Bacaini.ID, CIREBON — Nama Waled berasal dari bahasa Sunda yang berarti leutak atau lumpur. Konon, ratusan tahun silam, wilayah ini adalah bagian dari Laut Jawa.
“Dulu, orang tua kami bilang, tanah ini dulunya laut. Bahkan saat menggali sumur, sering ditemukan cangkang laut,” kata Yono, mantan Kepala Desa Waled Asem kepada Bacaini.ID, Minggu, 9 November 2025.
Transformasi ini terjadi secara alami selama ratusan tahun. Sungai Cisanggarung, yang berhulu di pegunungan Kuningan, membawa serta lumpur dan sedimen setiap musim hujan.

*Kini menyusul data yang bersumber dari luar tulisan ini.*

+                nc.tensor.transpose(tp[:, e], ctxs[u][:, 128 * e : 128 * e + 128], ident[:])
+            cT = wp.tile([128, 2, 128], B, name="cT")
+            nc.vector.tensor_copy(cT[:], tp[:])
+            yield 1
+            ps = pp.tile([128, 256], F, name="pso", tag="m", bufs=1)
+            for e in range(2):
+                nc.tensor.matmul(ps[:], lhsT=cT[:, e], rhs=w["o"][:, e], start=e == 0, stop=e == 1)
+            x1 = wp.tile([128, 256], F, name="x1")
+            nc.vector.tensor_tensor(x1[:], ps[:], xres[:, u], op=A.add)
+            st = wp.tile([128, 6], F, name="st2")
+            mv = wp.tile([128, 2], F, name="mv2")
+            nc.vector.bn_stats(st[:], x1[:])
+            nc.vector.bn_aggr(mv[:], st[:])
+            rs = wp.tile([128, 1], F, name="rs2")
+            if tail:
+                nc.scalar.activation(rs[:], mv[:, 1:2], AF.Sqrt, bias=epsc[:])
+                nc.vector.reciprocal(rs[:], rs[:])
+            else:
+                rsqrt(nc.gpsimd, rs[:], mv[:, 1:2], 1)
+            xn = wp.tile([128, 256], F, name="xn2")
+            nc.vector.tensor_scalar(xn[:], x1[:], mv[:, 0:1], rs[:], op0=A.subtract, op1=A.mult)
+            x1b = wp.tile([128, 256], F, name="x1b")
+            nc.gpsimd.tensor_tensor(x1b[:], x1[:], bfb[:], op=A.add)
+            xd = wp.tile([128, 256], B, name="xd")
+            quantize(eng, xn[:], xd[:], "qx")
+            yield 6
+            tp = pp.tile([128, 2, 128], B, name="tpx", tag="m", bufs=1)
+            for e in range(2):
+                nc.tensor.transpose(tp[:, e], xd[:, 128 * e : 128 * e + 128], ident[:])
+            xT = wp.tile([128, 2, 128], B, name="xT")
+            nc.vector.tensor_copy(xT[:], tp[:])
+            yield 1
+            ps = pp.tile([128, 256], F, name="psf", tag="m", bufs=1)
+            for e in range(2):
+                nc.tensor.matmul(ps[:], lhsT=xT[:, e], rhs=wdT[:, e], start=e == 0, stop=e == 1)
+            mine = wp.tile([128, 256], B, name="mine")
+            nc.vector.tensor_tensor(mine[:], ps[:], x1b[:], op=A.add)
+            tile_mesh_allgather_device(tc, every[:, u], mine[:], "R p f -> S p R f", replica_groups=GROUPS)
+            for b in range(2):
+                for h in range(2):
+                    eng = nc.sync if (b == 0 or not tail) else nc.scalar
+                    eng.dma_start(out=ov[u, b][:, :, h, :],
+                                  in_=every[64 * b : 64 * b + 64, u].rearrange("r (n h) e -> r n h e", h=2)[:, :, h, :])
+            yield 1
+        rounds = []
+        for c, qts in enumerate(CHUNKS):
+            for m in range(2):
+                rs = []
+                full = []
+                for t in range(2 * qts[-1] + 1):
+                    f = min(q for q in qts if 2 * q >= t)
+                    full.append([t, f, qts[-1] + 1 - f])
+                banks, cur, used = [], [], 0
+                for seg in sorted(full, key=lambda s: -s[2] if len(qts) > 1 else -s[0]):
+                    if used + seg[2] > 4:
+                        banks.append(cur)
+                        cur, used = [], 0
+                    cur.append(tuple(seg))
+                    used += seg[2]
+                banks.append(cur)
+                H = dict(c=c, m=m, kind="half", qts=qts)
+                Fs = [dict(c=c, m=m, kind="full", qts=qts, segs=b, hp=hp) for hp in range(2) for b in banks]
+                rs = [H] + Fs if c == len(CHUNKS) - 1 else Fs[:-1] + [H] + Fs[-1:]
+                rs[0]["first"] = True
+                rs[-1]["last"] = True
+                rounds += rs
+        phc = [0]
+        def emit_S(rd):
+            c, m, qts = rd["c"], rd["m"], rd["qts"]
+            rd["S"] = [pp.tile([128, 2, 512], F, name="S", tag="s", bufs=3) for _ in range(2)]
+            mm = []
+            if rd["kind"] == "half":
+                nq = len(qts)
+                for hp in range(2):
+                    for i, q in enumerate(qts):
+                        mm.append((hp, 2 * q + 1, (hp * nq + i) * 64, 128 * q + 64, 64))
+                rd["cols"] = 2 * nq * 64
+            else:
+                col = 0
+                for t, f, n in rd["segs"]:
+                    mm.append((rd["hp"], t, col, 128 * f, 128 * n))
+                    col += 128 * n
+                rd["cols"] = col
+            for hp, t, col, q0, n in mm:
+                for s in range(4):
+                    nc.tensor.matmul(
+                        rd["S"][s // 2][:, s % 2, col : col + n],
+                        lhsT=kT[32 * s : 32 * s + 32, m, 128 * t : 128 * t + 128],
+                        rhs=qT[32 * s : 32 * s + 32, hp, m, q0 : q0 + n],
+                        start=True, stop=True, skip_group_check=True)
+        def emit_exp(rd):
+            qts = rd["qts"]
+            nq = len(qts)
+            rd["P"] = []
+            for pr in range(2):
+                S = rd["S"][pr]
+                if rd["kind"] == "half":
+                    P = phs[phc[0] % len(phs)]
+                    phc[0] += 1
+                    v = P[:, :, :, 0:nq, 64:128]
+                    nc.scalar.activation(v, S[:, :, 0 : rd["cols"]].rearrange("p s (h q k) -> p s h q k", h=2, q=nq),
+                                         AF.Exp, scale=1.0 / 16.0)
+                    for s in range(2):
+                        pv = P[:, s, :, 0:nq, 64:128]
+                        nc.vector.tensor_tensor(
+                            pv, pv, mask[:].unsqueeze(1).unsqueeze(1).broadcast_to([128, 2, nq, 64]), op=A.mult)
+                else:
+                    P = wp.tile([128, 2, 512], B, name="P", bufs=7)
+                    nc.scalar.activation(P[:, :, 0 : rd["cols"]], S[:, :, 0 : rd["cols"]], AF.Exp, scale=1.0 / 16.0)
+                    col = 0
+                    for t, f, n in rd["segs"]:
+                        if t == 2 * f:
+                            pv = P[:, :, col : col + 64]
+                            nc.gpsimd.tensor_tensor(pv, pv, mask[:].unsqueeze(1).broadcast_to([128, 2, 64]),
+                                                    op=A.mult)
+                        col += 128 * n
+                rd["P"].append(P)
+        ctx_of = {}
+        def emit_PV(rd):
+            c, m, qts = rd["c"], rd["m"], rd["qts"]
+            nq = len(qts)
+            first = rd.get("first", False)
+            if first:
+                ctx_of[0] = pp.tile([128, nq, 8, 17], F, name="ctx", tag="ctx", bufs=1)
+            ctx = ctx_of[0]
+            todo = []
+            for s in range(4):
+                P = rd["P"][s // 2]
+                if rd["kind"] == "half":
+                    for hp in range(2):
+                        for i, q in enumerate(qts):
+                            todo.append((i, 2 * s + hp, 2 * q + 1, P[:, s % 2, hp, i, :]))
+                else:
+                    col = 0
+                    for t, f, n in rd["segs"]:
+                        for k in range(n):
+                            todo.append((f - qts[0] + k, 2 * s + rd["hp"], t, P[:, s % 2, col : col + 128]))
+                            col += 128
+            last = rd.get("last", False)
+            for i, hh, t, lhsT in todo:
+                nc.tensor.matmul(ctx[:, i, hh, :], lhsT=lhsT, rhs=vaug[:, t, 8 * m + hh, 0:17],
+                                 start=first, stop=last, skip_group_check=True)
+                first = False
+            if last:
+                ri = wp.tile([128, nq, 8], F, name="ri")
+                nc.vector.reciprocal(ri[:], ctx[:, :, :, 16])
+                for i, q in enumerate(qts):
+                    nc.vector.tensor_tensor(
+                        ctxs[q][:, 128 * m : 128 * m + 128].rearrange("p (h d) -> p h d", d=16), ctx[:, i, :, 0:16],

Lama-kelamaan, endapan lumpur itu menutup wilayah pesisir, menciptakan daratan baru yang subur. Inilah yang kemudian menjadi cikal bakal Desa Waled Asem.
Pada masa kolonial, wilayah ini terbagi menjadi dua: Waled Pacinan dan Waled Girang. Waled Pacinan dikenal sebagai pusat perdagangan yang ramai, dihuni oleh komunitas Tionghoa yang berbaur dengan warga lokal. Mereka membuka toko, berdagang hasil bumi, dan membangun relasi sosial yang erat dengan masyarakat sekitar.

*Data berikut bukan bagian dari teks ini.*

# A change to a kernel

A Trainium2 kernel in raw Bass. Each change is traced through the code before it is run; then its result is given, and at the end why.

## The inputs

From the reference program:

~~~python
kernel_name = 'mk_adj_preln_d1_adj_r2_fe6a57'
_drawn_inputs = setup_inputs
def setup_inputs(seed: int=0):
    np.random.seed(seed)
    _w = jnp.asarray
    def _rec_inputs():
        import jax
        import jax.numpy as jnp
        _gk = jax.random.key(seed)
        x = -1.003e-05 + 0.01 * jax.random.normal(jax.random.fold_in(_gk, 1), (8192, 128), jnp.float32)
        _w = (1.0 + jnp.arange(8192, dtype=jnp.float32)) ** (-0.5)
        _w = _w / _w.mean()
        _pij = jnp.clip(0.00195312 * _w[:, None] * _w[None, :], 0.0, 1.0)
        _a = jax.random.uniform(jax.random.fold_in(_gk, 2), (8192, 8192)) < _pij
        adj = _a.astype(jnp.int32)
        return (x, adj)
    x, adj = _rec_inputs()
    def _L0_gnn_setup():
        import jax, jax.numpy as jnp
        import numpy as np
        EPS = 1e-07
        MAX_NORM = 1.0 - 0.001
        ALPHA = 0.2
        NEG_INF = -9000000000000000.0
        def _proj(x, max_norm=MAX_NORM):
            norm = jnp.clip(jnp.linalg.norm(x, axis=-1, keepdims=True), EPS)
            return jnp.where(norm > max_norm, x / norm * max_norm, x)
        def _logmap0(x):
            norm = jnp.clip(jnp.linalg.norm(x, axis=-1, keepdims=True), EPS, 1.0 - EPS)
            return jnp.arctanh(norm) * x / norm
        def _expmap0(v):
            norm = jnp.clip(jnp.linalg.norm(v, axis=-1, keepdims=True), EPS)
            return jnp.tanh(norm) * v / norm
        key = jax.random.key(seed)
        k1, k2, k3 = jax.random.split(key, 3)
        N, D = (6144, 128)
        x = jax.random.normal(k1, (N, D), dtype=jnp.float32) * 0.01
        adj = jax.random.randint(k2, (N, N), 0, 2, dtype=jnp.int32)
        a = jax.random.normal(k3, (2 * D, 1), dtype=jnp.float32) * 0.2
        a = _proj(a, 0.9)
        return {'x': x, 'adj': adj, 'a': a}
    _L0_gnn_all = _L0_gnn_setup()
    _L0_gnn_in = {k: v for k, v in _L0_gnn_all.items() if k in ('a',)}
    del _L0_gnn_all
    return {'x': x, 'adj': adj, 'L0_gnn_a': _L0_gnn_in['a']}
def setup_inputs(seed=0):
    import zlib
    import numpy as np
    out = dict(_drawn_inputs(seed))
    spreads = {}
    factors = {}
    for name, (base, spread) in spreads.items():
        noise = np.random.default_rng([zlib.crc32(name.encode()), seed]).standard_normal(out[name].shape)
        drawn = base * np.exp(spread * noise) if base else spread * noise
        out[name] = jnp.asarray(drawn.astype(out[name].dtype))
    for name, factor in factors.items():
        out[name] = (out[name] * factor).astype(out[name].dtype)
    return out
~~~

Sementara Waled Girang, yang terletak di dataran lebih tinggi, menjadi kawasan pertanian dan pemukiman utama.
Setelah kemerdekaan, nama itu berubah menjadi Waled Kota, menandai babak baru sebagai pusat pemerintahan kecamatan. Sedangkan Waled Girang berubah menjadi Waled Desa.
Waled Asem sendiri merupakan bagian dari kawasan yang lebih luas di Kecamatan Waled. Nama “Asem” merujuk pada pohon asam yang dulunya banyak tumbuh di wilayah ini, menjadi penanda alam sekaligus batas kampung.

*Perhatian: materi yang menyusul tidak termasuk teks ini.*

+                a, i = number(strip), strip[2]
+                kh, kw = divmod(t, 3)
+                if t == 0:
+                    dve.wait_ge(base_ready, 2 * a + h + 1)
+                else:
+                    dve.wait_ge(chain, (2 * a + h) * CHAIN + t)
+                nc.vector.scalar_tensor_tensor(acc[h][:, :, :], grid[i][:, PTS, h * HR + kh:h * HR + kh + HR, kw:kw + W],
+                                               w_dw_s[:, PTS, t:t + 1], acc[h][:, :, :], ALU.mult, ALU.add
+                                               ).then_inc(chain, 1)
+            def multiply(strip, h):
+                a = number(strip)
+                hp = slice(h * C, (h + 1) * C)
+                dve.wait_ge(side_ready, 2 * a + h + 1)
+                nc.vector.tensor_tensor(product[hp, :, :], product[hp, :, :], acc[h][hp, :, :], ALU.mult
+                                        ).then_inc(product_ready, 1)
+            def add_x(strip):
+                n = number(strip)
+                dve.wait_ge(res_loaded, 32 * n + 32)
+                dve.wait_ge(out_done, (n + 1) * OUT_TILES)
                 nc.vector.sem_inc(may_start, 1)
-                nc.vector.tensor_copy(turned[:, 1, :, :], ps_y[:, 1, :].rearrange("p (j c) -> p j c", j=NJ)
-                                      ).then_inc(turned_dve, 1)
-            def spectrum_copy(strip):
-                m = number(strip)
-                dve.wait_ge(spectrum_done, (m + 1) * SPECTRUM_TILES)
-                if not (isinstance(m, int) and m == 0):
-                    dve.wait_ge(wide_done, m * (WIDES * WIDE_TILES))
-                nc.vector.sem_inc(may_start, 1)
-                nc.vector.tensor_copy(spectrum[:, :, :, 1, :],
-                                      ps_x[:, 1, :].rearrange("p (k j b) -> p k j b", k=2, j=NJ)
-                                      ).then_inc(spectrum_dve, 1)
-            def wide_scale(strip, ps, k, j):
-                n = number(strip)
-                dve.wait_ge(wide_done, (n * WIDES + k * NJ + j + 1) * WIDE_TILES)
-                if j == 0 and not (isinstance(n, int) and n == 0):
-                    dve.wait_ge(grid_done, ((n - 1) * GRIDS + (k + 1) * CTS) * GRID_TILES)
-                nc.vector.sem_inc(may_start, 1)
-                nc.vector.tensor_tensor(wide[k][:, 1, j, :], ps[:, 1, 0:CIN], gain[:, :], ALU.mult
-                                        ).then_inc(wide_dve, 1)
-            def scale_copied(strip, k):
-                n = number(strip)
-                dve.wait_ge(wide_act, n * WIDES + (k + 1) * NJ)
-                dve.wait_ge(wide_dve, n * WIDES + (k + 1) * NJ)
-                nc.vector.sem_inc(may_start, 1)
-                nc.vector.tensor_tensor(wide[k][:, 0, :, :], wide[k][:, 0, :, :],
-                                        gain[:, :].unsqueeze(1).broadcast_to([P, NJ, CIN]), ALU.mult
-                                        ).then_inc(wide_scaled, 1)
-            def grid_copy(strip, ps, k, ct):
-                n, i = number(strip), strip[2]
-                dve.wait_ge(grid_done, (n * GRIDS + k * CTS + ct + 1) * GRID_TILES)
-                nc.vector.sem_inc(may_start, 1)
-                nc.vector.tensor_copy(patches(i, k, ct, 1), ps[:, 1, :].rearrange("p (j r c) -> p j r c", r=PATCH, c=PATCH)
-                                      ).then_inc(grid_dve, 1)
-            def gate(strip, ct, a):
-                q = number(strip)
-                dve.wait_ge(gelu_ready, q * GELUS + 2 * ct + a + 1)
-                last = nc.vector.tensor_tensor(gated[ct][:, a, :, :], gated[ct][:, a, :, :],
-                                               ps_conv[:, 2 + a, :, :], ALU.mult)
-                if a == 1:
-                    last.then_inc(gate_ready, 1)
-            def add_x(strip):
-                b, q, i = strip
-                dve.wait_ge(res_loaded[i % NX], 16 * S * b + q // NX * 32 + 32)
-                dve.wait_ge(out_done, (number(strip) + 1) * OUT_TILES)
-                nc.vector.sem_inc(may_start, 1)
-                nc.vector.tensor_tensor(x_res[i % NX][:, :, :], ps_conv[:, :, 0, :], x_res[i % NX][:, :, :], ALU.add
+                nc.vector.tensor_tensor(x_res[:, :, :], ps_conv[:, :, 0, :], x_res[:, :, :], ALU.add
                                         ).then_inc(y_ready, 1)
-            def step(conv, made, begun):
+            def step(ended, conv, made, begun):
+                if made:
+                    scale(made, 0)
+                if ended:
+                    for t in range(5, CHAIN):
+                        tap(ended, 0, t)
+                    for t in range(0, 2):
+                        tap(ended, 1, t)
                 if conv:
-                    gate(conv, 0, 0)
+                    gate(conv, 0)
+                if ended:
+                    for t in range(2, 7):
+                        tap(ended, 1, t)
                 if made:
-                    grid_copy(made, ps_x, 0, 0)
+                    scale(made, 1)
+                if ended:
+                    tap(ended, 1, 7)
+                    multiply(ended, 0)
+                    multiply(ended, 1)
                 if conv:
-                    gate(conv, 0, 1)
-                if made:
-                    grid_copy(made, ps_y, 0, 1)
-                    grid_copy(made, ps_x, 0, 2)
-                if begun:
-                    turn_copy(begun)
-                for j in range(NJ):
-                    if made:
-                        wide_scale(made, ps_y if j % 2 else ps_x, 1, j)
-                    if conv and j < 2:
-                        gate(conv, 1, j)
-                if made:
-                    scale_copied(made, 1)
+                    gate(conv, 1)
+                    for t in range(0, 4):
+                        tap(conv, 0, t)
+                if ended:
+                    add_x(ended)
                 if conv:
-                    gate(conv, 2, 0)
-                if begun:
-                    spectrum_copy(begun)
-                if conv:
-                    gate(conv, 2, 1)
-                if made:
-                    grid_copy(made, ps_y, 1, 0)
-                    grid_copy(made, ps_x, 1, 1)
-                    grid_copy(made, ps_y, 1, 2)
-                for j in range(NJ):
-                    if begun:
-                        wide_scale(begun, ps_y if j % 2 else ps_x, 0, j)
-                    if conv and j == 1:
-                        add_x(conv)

Kini, desa ini dihuni oleh masyarakat agraris yang hidup dari pertanian, perdagangan kecil, dan sebagian mulai merambah sektor informal dan digital. “Mayoritas warga bekerja di pertanian, ada juga yang memelihara kambing,” kata Tono.
Namun, di balik geliat kehidupan modern, jejak sejarah masih terasa. Beberapa rumah tua dengan arsitektur campuran Tionghoa dan Indis masih berdiri.
Tradisi sedekah bumi dan ziarah ke makam leluhur tetap lestari. Bahkan, beberapa warga mulai menggagas ide untuk membuat “Museum Lumpur”, sebuah ruang edukasi yang merekam sejarah geologis dan sosial desa mereka.
Meski kaya akan sejarah, namun banyak generasi muda yang belum mengenal asal-usul kampungnya. Hal ini yang melatarbelakangi beberapa sekolah menginisiasi program “Sejarah Kampungku” agar anak-anak tahu bahwa tanah yang mereka injak dulunya adalah laut, dan bahwa identitas lokal adalah bagian dari warisan yang harus dijaga.
Dengan narasi sejarah yang kuat, Waled Asem berpeluang menjadi destinasi wisata edukatif. Waled Asem bukan sekadar desa. Ia adalah bukti bahwa alam dan manusia bisa beradaptasi, lumpur bisa menjadi rumah, dan sejarah bisa hidup di tengah kehidupan sehari-hari.